"""
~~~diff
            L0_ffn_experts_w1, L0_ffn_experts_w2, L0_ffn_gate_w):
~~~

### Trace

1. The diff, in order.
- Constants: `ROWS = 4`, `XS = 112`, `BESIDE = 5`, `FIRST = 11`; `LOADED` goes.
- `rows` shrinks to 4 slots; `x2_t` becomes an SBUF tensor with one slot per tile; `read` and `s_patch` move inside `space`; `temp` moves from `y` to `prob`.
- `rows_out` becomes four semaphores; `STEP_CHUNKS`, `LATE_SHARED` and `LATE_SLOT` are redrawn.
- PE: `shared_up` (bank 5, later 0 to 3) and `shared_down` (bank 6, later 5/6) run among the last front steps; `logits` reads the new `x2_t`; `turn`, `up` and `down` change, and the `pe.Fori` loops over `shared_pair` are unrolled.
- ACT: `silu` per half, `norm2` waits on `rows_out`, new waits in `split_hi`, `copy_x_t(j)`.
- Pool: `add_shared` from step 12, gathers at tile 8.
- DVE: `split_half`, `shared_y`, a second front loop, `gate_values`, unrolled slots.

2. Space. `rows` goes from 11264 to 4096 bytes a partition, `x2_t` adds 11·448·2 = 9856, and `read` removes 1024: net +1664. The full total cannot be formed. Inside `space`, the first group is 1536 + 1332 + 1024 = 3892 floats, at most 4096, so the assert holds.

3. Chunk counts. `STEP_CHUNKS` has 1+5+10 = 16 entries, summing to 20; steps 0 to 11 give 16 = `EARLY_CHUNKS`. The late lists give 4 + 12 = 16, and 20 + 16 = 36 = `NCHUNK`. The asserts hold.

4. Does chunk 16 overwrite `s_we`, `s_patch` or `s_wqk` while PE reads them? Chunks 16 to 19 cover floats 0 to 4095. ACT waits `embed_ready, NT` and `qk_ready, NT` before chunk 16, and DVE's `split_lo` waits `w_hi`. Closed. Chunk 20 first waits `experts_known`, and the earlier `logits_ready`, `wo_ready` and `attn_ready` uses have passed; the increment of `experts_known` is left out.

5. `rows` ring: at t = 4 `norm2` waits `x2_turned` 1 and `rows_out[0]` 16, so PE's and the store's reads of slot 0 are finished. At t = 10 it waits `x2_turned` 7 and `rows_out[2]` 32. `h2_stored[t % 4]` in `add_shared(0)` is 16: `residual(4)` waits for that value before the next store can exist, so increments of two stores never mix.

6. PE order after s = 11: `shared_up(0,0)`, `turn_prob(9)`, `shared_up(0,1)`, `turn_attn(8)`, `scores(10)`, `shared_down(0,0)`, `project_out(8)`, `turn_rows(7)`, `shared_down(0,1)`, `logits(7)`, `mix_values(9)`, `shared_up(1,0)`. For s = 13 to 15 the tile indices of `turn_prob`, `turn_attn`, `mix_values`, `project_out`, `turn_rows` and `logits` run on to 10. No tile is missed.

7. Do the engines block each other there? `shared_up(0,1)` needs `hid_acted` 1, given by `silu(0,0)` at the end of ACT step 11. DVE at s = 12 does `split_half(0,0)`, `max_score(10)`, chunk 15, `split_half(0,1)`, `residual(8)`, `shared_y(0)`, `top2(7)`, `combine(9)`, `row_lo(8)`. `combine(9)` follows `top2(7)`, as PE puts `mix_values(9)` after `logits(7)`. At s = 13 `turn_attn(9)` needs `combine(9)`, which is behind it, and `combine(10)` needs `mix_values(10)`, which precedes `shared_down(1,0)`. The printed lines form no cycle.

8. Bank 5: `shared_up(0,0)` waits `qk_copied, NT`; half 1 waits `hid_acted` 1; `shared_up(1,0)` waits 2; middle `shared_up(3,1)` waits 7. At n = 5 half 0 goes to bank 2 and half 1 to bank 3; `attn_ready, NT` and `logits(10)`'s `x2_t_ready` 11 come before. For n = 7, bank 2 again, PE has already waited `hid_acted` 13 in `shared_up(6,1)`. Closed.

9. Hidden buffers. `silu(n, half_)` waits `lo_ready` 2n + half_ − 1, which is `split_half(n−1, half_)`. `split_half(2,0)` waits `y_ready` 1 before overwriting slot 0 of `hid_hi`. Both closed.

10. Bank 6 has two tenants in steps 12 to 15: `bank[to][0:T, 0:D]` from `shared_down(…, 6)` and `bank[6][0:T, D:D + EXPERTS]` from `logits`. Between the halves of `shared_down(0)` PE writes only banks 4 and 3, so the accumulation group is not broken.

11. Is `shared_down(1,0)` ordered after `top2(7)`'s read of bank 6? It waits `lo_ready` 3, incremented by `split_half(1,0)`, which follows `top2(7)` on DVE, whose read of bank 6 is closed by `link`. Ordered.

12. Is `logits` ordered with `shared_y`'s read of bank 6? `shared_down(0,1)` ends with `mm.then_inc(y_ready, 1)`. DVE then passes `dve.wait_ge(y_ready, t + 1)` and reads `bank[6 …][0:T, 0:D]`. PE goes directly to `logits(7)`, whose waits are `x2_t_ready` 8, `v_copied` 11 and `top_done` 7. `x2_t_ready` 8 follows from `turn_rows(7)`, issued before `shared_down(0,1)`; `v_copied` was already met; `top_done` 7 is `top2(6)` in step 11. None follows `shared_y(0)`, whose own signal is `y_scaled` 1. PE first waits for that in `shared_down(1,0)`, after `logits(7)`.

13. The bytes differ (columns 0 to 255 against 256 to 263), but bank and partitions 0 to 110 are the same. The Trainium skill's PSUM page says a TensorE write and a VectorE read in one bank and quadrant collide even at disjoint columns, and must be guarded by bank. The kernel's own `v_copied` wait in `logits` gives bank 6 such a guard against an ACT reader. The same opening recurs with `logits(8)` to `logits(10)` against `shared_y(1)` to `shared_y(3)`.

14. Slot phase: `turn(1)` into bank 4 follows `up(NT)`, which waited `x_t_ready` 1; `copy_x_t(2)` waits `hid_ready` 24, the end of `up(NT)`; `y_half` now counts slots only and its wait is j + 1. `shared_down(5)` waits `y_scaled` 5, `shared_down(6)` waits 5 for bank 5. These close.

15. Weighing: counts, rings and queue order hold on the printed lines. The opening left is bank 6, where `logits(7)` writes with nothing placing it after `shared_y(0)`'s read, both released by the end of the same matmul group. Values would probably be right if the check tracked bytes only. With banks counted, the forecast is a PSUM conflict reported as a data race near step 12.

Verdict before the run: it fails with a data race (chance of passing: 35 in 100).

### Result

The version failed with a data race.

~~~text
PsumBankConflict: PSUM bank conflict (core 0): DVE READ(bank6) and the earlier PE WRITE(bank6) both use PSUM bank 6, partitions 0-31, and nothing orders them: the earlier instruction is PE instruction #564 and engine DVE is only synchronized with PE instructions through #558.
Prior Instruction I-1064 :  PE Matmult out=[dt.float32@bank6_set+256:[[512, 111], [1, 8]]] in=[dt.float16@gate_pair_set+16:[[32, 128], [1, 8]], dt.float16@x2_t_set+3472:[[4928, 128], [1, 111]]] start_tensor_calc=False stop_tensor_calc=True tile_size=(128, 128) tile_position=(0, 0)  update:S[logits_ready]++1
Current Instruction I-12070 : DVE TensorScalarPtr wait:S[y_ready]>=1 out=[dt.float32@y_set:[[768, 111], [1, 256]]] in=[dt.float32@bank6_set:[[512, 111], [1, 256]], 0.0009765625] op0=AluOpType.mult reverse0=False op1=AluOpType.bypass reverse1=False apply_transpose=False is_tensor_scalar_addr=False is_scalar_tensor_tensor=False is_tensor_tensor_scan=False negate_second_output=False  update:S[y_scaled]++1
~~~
"""
The answer is all of the material, given again exactly.

• **Task response**
~~~diff
            L0_ffn_experts_w1, L0_ffn_experts_w2, L0_ffn_gate_w):
~~~

### Trace

1. The diff, in order.
- Constants: `ROWS = 4`, `XS = 112`, `BESIDE = 5`, `FIRST = 11`; `LOADED` goes.
- `rows` shrinks to 4 slots; `x2_t` becomes an SBUF tensor with one slot per tile; `read` and `s_patch` move inside `space`; `temp` moves from `y` to `prob`.
- `rows_out` becomes four semaphores; `STEP_CHUNKS`, `LATE_SHARED` and `LATE_SLOT` are redrawn.
- PE: `shared_up` (bank 5, later 0 to 3) and `shared_down` (bank 6, later 5/6) run among the last front steps; `logits` reads the new `x2_t`; `turn`, `up` and `down` change, and the `pe.Fori` loops over `shared_pair` are unrolled.
- ACT: `silu` per half, `norm2` waits on `rows_out`, new waits in `split_hi`, `copy_x_t(j)`.
- Pool: `add_shared` from step 12, gathers at tile 8.
- DVE: `split_half`, `shared_y`, a second front loop, `gate_values`, unrolled slots.

2. Space. `rows` goes from 11264 to 4096 bytes a partition, `x2_t` adds 11·448·2 = 9856, and `read` removes 1024: net +1664. The full total cannot be formed. Inside `space`, the first group is 1536 + 1332 + 1024 = 3892 floats, at most 4096, so the assert holds.

3. Chunk counts. `STEP_CHUNKS` has 1+5+10 = 16 entries, summing to 20; steps 0 to 11 give 16 = `EARLY_CHUNKS`. The late lists give 4 + 12 = 16, and 20 + 16 = 36 = `NCHUNK`. The asserts hold.

4. Does chunk 16 overwrite `s_we`, `s_patch` or `s_wqk` while PE reads them? Chunks 16 to 19 cover floats 0 to 4095. ACT waits `embed_ready, NT` and `qk_ready, NT` before chunk 16, and DVE's `split_lo` waits `w_hi`. Closed. Chunk 20 first waits `experts_known`, and the earlier `logits_ready`, `wo_ready` and `attn_ready` uses have passed; the increment of `experts_known` is left out.

5. `rows` ring: at t = 4 `norm2` waits `x2_turned` 1 and `rows_out[0]` 16, so PE's and the store's reads of slot 0 are finished. At t = 10 it waits `x2_turned` 7 and `rows_out[2]` 32. `h2_stored[t % 4]` in `add_shared(0)` is 16: `residual(4)` waits for that value before the next store can exist, so increments of two stores never mix.

6. PE order after s = 11: `shared_up(0,0)`, `turn_prob(9)`, `shared_up(0,1)`, `turn_attn(8)`, `scores(10)`, `shared_down(0,0)`, `project_out(8)`, `turn_rows(7)`, `shared_down(0,1)`, `logits(7)`, `mix_values(9)`, `shared_up(1,0)`. For s = 13 to 15 the tile indices of `turn_prob`, `turn_attn`, `mix_values`, `project_out`, `turn_rows` and `logits` run on to 10. No tile is missed.

7. Do the engines block each other there? `shared_up(0,1)` needs `hid_acted` 1, given by `silu(0,0)` at the end of ACT step 11. DVE at s = 12 does `split_half(0,0)`, `max_score(10)`, chunk 15, `split_half(0,1)`, `residual(8)`, `shared_y(0)`, `top2(7)`, `combine(9)`, `row_lo(8)`. `combine(9)` follows `top2(7)`, as PE puts `mix_values(9)` after `logits(7)`. At s = 13 `turn_attn(9)` needs `combine(9)`, which is behind it, and `combine(10)` needs `mix_values(10)`, which precedes `shared_down(1,0)`. The printed lines form no cycle.

8. Bank 5: `shared_up(0,0)` waits `qk_copied, NT`; half 1 waits `hid_acted` 1; `shared_up(1,0)` waits 2; middle `shared_up(3,1)` waits 7. At n = 5 half 0 goes to bank 2 and half 1 to bank 3; `attn_ready, NT` and `logits(10)`'s `x2_t_ready` 11 come before. For n = 7, bank 2 again, PE has already waited `hid_acted` 13 in `shared_up(6,1)`. Closed.

9. Hidden buffers. `silu(n, half_)` waits `lo_ready` 2n + half_ − 1, which is `split_half(n−1, half_)`. `split_half(2,0)` waits `y_ready` 1 before overwriting slot 0 of `hid_hi`. Both closed.

10. Bank 6 has two tenants in steps 12 to 15: `bank[to][0:T, 0:D]` from `shared_down(…, 6)` and `bank[6][0:T, D:D + EXPERTS]` from `logits`. Between the halves of `shared_down(0)` PE writes only banks 4 and 3, so the accumulation group is not broken.

11. Is `shared_down(1,0)` ordered after `top2(7)`'s read of bank 6? It waits `lo_ready` 3, incremented by `split_half(1,0)`, which follows `top2(7)` on DVE, whose read of bank 6 is closed by `link`. Ordered.

12. Is `logits` ordered with `shared_y`'s read of bank 6? `shared_down(0,1)` ends with `mm.then_inc(y_ready, 1)`. DVE then passes `dve.wait_ge(y_ready, t + 1)` and reads `bank[6 …][0:T, 0:D]`. PE goes directly to `logits(7)`, whose waits are `x2_t_ready` 8, `v_copied` 11 and `top_done` 7. `x2_t_ready` 8 follows from `turn_rows(7)`, issued before `shared_down(0,1)`; `v_copied` was already met; `top_done` 7 is `top2(6)` in step 11. None follows `shared_y(0)`, whose own signal is `y_scaled` 1. PE first waits for that in `shared_down(1,0)`, after `logits(7)`.

13. The bytes differ (columns 0 to 255 against 256 to 263), but bank and partitions 0 to 110 are the same. The Trainium skill's PSUM page says a TensorE write and a VectorE read in one bank and quadrant collide even at disjoint columns, and must be guarded by bank. The kernel's own `v_copied` wait in `logits` gives bank 6 such a guard against an ACT reader. The same opening recurs with `logits(8)` to `logits(10)` against `shared_y(1)` to `shared_y(3)`.

14. Slot phase: `turn(1)` into bank 4 follows `up(NT)`, which waited `x_t_ready` 1; `copy_x_t(2)` waits `hid_ready` 24, the end of `up(NT)`; `y_half` now counts slots only and its wait is j + 1. `shared_down(5)` waits `y_scaled` 5, `shared_down(6)` waits 5 for bank 5. These close.

15. Weighing: counts, rings and queue order hold on the printed lines. The opening left is bank 6, where `logits(7)` writes with nothing placing it after `shared_y(0)`'s read, both released by the end of the same matmul group. Values would probably be right if the check tracked bytes only. With banks counted, the forecast is a PSUM conflict reported as a data race near step 12.

Verdict before the run: it fails with a data race (chance of passing: 35 in 100).

### Result

The version failed with a data race.

~~~text
PsumBankConflict: PSUM bank conflict (core 0): DVE READ(bank6) and the earlier PE WRITE(bank6) both use PSUM bank 6, partitions 0-31, and nothing orders them: the earlier instruction is PE instruction #564 and engine DVE is only synchronized with PE instructions through #558.
Prior Instruction I-1064 :  PE Matmult out=[dt.float32@bank6_set+256:[[512, 111], [1, 8]]] in=[dt.float16@gate_pair_set+16:[[32, 128], [1, 8]], dt.float16@x2_t_set+3472:[[4928, 128], [1, 111]]] start_tensor_calc=False stop_tensor_calc=True tile_size=(128, 128) tile_position=(0, 0)  update:S[logits_ready]++1
Current Instruction I-12070 : DVE TensorScalarPtr wait:S[y_ready]>=1 out=[dt.float32@y_set:[[768, 111], [1, 256]]] in=[dt.float32@bank6_set:[[512, 111], [1, 256]], 0.0009765625] op0=AluOpType.mult reverse0=False op1=AluOpType.bypass reverse1=False apply_transpose=False is_tensor_scalar_addr=False is_scalar_tensor_tensor=False is_tensor_tensor_scan=False negate_second_output=False  update:S[y_scaled]++1
~~~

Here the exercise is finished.